Après cette parenthèse, nous semblons apprécier autant l’un que l’autre, les vins qu’Antoine Dupré nous sert et dont il nous conte les secrets. Nous divergeons cependant sur deux blancs dont je perçois une très belle minéralité. David lui, n’est pas d’accord avec moi. La minéralité d’un vin ne signifie rien pour lui. Nous repartirons dos à dos sur cette question essentielle. Pour le reste, comment ne pas être en accord avec les vins de la Maison Vidal Fleury et par le moment. C’est avec plaisir que je partage avec vous lectrices fidèles, amateurs de belles sensations ce moment rare.
Les blancs : fraîcheur, tension… et gastronomie !
Crozes-Hermitage Blanc 2023 (Marsanne 95%, Roussane 5%)
Ouverture nette et cristalline. Fruits blancs, agrumes, finale saline.
Un vin qui éveille le palais comme une première note claire. Belle minéralité (pour moi)
Saint-Péray 2024 (Marsanne)
Plus discret, plus floral. Amande fraîche, texture délicate.
Une respiration dans la dégustation.
Saint-Joseph Blanc 2024 (Marsanne 70%, Roussane 30%)
On gagne en ampleur. Fruits mûrs, structure plus affirmée, belle longueur.
Le vin commence à s’installer.
Un Condrieu 2022 servi avec des asperges, œuf poché, mousseline citron ciboulette
Ici, l’accord devient scène !
Le Condrieu 2022, ample et aromatique, déploie ses notes d’abricot, de fleurs blanches et de fruits mûrs.
Face à lui, l’asperge, toujours délicate à marier, trouve un équilibre inattendu grâce à la mousseline citronnée et à l’onctuosité de l’œuf poché.
👉 Résultat :
le vin enveloppe, le plat éclaire.
Une alliance où la richesse du viognier est canalisée par la fraîcheur du citron et la finesse végétale.
Ces sensations apportées par le palais et le nez se répandent sur les autres zones du cerveau, et ainsi j’ai comme une envie, écouter Eleonora Strino 4tet, dans ce morceau « 21 Marzo ». J’attends vos reactions, comme celle de David.
Les rouges : structure, profondeur et crescendo
Crozes-Hermitage Rouge 2023 (Syrah)
Accessible, fruité, charme immédiat.
Une entrée en matière gourmande.
Saint-Joseph Rouge 2022 (Syrah)
Plus structuré, plus épicé.
Le vin gagne en sérieux.
Châteauneuf-du-Pape Rouge 2022 (Grenache, Syrah, Mourvèdre)
Plus solaire, plus ample. Fruits rouges mûrs, épices, rondeur.
Le Rhône change de visage, devient plus généreux, plus enveloppant.
Hermitage 2023 (Syrah)
Dense, profond, presque monumental.
Une architecture plus qu’un vin.
Côte-Rôtie Brune et Blonde 2021 (95% Syrah, 5% Viognier)
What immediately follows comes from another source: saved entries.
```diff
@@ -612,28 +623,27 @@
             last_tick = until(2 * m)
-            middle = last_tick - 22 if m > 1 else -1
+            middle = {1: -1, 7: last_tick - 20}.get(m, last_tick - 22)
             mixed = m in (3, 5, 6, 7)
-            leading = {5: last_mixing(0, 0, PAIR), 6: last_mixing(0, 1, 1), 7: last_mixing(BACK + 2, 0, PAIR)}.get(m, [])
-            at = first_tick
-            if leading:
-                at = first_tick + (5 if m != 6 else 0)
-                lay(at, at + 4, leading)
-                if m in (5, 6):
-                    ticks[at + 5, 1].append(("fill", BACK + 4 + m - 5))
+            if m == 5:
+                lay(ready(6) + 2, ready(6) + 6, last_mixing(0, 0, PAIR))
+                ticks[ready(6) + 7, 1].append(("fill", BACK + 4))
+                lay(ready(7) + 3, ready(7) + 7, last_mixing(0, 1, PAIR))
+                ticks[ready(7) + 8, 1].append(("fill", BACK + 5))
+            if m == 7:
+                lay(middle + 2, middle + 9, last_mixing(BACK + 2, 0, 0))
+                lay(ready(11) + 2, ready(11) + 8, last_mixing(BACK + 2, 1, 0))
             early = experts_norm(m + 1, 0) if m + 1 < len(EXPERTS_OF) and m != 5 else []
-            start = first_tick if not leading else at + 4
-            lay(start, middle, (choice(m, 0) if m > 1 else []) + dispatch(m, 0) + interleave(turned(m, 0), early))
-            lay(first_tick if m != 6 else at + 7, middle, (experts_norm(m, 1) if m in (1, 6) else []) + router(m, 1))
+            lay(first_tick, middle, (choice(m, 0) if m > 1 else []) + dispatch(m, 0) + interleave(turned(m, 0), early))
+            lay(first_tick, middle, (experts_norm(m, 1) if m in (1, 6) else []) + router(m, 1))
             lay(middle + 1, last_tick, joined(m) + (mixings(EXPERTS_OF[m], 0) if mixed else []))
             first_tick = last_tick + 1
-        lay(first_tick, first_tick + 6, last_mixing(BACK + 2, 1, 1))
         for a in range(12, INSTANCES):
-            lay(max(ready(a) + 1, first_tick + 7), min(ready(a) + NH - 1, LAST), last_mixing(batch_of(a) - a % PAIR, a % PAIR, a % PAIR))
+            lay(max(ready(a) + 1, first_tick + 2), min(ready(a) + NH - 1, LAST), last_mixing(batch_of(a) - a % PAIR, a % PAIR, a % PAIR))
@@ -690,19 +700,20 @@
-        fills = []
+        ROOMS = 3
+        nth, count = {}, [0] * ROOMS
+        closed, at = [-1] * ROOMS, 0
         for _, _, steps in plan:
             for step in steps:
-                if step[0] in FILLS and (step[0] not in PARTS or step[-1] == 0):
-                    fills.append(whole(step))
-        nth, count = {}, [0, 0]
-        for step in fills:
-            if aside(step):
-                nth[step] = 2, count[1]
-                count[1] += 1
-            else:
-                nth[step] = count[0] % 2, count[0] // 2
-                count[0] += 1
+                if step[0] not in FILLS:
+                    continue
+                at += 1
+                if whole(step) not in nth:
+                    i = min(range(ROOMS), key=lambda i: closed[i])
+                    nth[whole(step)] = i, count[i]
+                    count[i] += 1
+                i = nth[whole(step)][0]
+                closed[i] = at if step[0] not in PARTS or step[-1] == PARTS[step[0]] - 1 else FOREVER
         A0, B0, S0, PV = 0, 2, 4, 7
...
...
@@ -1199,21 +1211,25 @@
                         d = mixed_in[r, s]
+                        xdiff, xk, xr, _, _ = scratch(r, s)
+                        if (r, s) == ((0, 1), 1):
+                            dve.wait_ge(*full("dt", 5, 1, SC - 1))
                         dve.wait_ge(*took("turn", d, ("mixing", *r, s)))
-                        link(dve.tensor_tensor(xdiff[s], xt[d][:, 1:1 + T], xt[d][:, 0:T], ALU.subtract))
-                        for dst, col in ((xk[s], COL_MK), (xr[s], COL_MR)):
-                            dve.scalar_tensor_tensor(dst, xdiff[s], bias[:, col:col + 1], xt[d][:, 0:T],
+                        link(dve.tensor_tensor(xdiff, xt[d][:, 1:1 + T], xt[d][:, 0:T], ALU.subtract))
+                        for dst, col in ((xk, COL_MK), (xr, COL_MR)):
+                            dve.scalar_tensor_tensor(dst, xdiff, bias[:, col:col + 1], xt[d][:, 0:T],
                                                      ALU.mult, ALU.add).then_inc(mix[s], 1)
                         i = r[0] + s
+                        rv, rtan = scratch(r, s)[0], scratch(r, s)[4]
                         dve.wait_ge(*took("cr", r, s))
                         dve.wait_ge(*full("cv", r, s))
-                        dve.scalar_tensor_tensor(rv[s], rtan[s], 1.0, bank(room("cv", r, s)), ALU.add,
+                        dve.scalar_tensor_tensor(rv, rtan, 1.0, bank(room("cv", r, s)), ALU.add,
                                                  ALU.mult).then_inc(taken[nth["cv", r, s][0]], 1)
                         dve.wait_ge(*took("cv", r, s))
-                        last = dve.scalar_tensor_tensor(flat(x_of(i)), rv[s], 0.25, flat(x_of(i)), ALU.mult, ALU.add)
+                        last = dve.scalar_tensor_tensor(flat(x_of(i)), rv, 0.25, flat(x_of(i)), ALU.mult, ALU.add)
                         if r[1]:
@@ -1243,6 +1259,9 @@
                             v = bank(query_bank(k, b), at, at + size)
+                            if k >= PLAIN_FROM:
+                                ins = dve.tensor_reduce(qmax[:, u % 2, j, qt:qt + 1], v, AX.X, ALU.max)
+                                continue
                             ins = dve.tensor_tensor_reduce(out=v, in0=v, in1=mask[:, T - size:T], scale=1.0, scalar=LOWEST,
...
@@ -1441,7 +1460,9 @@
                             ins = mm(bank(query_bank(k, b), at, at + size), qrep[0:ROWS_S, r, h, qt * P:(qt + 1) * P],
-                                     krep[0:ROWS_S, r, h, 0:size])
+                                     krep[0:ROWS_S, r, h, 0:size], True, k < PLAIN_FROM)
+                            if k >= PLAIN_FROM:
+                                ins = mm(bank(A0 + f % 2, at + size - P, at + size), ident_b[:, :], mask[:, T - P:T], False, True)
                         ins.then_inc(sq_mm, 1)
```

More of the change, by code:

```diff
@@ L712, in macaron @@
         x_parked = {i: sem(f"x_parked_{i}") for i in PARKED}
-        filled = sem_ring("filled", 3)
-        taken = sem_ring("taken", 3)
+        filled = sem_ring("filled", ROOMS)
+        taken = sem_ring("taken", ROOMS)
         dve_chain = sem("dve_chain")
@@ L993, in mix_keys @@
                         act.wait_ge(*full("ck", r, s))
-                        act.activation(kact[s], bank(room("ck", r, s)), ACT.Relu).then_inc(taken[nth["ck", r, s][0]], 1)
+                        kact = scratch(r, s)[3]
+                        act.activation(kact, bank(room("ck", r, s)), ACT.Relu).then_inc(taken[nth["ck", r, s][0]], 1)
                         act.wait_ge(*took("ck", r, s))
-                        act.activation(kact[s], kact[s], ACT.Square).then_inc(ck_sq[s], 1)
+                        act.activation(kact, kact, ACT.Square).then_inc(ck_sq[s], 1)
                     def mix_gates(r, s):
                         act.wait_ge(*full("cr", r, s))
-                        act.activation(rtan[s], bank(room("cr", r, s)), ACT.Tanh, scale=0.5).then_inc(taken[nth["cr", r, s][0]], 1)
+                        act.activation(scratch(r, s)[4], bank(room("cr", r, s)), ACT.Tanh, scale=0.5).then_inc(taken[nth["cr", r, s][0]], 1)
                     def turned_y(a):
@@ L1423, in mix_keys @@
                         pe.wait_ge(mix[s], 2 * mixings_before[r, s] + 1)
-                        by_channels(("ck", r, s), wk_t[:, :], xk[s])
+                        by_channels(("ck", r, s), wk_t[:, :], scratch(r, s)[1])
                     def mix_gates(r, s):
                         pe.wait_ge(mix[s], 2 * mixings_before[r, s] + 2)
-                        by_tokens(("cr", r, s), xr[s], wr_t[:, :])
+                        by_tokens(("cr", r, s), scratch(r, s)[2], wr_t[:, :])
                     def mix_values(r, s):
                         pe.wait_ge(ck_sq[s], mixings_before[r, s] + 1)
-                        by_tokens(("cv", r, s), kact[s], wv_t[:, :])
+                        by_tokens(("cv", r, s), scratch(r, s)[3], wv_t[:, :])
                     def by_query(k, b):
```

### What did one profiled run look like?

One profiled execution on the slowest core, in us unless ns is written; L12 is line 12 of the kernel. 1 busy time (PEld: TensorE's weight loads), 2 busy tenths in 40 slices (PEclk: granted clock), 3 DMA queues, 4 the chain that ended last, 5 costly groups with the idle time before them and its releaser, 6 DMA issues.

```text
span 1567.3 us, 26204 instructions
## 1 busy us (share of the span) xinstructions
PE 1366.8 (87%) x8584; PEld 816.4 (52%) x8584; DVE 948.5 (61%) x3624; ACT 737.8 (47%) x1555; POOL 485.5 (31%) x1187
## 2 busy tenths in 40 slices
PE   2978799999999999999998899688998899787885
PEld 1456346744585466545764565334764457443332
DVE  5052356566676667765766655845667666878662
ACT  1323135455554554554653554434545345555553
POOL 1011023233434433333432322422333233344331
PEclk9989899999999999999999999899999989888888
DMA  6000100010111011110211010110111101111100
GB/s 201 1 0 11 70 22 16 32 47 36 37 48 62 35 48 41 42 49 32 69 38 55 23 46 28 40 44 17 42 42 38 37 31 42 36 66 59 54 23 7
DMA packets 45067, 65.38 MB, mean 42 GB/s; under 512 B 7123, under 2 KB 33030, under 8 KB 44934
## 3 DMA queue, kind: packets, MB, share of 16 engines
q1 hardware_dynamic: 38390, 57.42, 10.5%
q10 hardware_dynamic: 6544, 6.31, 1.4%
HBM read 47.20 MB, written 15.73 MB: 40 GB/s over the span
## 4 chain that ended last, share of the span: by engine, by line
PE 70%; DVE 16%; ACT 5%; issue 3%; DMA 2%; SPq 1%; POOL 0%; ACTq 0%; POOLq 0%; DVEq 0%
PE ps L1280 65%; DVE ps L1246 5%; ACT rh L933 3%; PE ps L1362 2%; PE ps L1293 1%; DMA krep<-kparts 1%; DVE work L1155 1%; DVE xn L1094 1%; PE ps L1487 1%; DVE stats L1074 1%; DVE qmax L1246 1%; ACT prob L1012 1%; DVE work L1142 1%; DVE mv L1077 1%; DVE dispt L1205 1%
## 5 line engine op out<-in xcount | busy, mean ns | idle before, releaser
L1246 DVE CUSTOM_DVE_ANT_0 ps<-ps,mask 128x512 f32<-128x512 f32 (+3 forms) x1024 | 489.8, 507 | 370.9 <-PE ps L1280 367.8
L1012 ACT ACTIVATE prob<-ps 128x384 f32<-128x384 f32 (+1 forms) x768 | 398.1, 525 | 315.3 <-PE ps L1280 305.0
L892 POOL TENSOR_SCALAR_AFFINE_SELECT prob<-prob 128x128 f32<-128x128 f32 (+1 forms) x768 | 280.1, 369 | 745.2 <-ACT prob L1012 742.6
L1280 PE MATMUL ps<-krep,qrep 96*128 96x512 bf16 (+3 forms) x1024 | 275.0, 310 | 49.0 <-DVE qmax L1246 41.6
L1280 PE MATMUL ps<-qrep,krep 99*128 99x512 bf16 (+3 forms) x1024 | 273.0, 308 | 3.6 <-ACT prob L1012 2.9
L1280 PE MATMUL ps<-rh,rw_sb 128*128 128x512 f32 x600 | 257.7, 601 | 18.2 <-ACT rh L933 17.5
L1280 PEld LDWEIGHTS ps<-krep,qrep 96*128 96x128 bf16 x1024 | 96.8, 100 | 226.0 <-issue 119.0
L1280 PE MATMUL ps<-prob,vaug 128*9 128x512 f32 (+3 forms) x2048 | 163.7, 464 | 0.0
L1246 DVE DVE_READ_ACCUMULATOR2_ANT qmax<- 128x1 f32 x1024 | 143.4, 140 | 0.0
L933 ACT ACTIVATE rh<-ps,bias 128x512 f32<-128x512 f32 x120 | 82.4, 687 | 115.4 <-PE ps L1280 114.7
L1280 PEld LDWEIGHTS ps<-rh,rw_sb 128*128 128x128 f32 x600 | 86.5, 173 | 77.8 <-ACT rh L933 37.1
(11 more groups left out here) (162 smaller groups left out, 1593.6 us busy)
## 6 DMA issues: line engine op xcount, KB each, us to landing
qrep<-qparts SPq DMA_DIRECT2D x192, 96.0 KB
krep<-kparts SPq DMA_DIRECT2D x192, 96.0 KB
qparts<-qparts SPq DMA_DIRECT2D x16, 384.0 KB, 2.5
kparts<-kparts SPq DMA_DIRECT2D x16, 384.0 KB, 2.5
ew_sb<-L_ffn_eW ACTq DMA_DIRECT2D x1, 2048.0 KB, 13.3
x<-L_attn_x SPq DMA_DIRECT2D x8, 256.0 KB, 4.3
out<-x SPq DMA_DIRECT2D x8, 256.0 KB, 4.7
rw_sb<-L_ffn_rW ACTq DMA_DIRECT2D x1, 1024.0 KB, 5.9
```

Dialogue entre deux terroirs mythiques :
- Côte Brune : structure, profondeur
- Côte Blonde : finesse, aromatique
Résultat : un vin équilibré, mêlant fruits noirs, violette, épices et une grande élégance .
Je voulais vous proposer avec ce vin d’exception un dialogue à trois (le fameux trio classique en jazz : piano, basse batterie) avec des musiciens de très haut rang, exceptionnels également. Martial Solal au piano accompagné d’une rythmique mythique : Gary Peacock à la contrebasse et Paul Motian à la batterie.
Les moments d’exception : quand le vin rencontre la signature du chef.
Côte-Rôtie “La Chatillonne” 2019 & soufflé de homard, bisque au curry et gingembre
Voici un moment clé.
Le soufflé, signature de Philippe Excoffier, arrive comme un nuage doré, aérien mais intensément parfumé.
La bisque, relevée de curry et de gingembre, apporte profondeur et exotisme maîtrisé.
Face à lui, la Côte-Rôtie Côte Blonde La Chatillonne 2019 (90% Syrah, 10% Viognier complanté) :
soyeuse, complexe, florale, avec une finesse presque caressante.
👉 L’accord est remarquable :
- le soufflé joue sur la texture et la délicatesse
- le vin répond par sa précision et sa longueur
Un dialogue subtil entre puissance contenue et élégance.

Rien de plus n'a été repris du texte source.